Beginning her life as a cantor
EVAN WILLIAMS / FLORIDA WEEKLY Laila Gutstein,12, is preparing for her Bat Mitzvah this May with Cantor Marian Turk at Temple Judea in Fort Myers. Marian Turk grew up in upstate New York, but her family didn't practice Judaism. Some of her cousins did though, so through visits, she started absorbing the practices that would become both her lifetime passion, and eventually, a way to make a living.
Now 40 years old, she is the new cantor at Temple Judea in Fort Myers. It is an ancient profession that calls for her to become an expert and lead a community in Jewish music and ancient Hebrew texts. She shares some of the same responsibilities as a rabbi, such as being a clinical chaplain.
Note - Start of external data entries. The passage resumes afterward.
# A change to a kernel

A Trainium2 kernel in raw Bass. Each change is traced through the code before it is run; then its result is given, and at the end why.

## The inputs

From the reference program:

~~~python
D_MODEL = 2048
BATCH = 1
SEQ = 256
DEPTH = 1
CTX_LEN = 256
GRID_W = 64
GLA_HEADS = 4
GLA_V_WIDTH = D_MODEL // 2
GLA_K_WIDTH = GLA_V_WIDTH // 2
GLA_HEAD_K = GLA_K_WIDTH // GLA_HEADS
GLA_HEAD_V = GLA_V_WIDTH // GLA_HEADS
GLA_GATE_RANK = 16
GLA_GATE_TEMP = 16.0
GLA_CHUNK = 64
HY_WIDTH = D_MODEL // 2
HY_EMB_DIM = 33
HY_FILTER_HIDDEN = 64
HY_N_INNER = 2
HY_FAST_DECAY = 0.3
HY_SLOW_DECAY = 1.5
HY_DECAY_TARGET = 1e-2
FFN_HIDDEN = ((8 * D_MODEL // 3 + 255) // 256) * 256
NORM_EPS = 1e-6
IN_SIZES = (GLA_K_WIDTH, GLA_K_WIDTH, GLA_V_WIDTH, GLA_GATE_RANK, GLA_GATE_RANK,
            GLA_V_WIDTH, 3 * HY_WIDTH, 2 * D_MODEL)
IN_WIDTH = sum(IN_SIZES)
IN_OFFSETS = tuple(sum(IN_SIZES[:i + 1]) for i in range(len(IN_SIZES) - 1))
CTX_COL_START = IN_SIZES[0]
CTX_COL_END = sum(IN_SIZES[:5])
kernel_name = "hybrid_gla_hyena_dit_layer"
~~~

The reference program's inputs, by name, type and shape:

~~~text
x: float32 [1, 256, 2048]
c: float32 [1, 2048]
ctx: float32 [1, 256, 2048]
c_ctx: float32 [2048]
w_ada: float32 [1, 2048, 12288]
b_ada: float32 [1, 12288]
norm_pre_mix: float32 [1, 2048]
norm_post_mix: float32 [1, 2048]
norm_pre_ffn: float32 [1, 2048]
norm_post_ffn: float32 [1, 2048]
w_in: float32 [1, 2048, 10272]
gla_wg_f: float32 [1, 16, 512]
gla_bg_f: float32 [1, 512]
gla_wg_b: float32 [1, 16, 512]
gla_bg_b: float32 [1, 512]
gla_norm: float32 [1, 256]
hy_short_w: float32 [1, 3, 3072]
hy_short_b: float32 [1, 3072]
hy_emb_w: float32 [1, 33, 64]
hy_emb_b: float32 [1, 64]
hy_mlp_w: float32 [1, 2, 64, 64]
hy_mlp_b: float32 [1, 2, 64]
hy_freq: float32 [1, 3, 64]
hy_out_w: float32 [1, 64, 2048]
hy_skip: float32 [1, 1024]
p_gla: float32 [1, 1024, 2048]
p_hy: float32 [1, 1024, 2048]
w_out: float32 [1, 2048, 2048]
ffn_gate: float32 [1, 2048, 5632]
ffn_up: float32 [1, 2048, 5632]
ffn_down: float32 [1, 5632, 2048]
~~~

Both must also complete a five-year education program.
"My cocktail party explanation is a rabbi is an expert in Jewish law, and a cantor is an expert in Jewish music and liturgy," she said. "Both a rabbi and a cantor are going to be educators in some shape or form in their synagogue."
Cantor Turk comes to the Temple fresh from being invested (graduated) last May at the Jewish Theological Seminary-H.L. Miller Cantorial School on Manhattan's bustling Upper West Side. It is dramatically different from Fort Myers.
"There is a gynormous, thriving Jewish population on the Upper West Side," she said. "Here, the Jewish community is much smaller."
But it is where Cantor Turk will begin her new profession, after making the decision to go back to cantorial school at age 35.
Her talent as a singer — a requirement for being a cantor — began to show in her high school madrigals group in Chappaqua, N.Y. But at cantorial school, her talents were tested against the nation's best.
"I kind of compare it to the high school student who got a 4.0 and then they got into Yale, and they're just like everybody else,'' she said. "I had been told that I had this lovely voice and I'd be a great cantor, and then I get to school and one of my classmates was an opera singer. Another had already had a 14-year career as a singer/ songwriter."
After high school, she attended Mt. Holyoke College in Massachusetts and spent a "life changing" junior year studying Hebrew in Israel. She also developed a taste for jazz.
"I just wanted to be Ella Fitzgerald," she said.
Before becoming a cantor, she said her working life was "the pits": office jobs related to communication technology. Spurred on by some of her co-workers who were getting laid off in Raleigh, N.C., where she lived at the time, she re-evaluated her talents and passions. She loves to sing, enjoys working with people and wanted to work in the Jewish community.
"I wanted to be something that my human potential was tapped into," she said.
She is a member of a Conservative synagogue, one of four Jewish movements, which range from translating the scripture from very liberally to almost literally. Conservative is somewhere in the middle, and was one of the groups progressive in investing women as cantors. In the Orthodox movement, women still can't be rabbis or cantors. The first female rabbis appeared around 1985 and the first female cantors started working a few years later.
"(Cantoring) is still a male-dominated profession," Cantor Turk said. "Before the 1980s and '70s, it's been a male thing. Males were the prayer leaders and males were the ones singing and developing the music. So part of it is just changing practices and changing perceptions."
Her role as a cantor is also different than men who practiced the profession in the mid-20th century when, she said, "Cantors were like rock stars. People would go on Shabbat (the Jewish Sabbath from sundown Friday to sundown Saturday) or on a holiday to hear a specific cantor sing the liturgy."
One of the greatest challenges of her new profession is creating a balanced musical program that Temple Judea's some 200 families will respond to. Chanting ancient Hebrew texts is traditional, but congregants sometimes enjoy tunes with popular folk rhythms.
"Part of what has happened over the last bunch of decades is fewer and fewer Jews have a connection to the Hebrew text. There are fewer people who are really literate in Hebrew. So for people like them ,it will be easier to pick up 'congregational' tunes that have nice melodies and are fun to sing. It's going to be more meaningful to them to listen to that than a cantor doing a beautiful rendition of some big chunk of Hebrew text they're not familiar with."
During Friday evening services, she usually performs more congregational tunes; on Saturdays she incorporates some traditional chanting.
"It really has to do with your congregation and what they want, and what their desires are," she said. "I think it's a balance."
She is also enjoying Southwest Florida. After seeing several dolphins surface on a boat ride with a friend when she came to audition for her cantorial position, she said, "I was totally taken with the beauty of this place."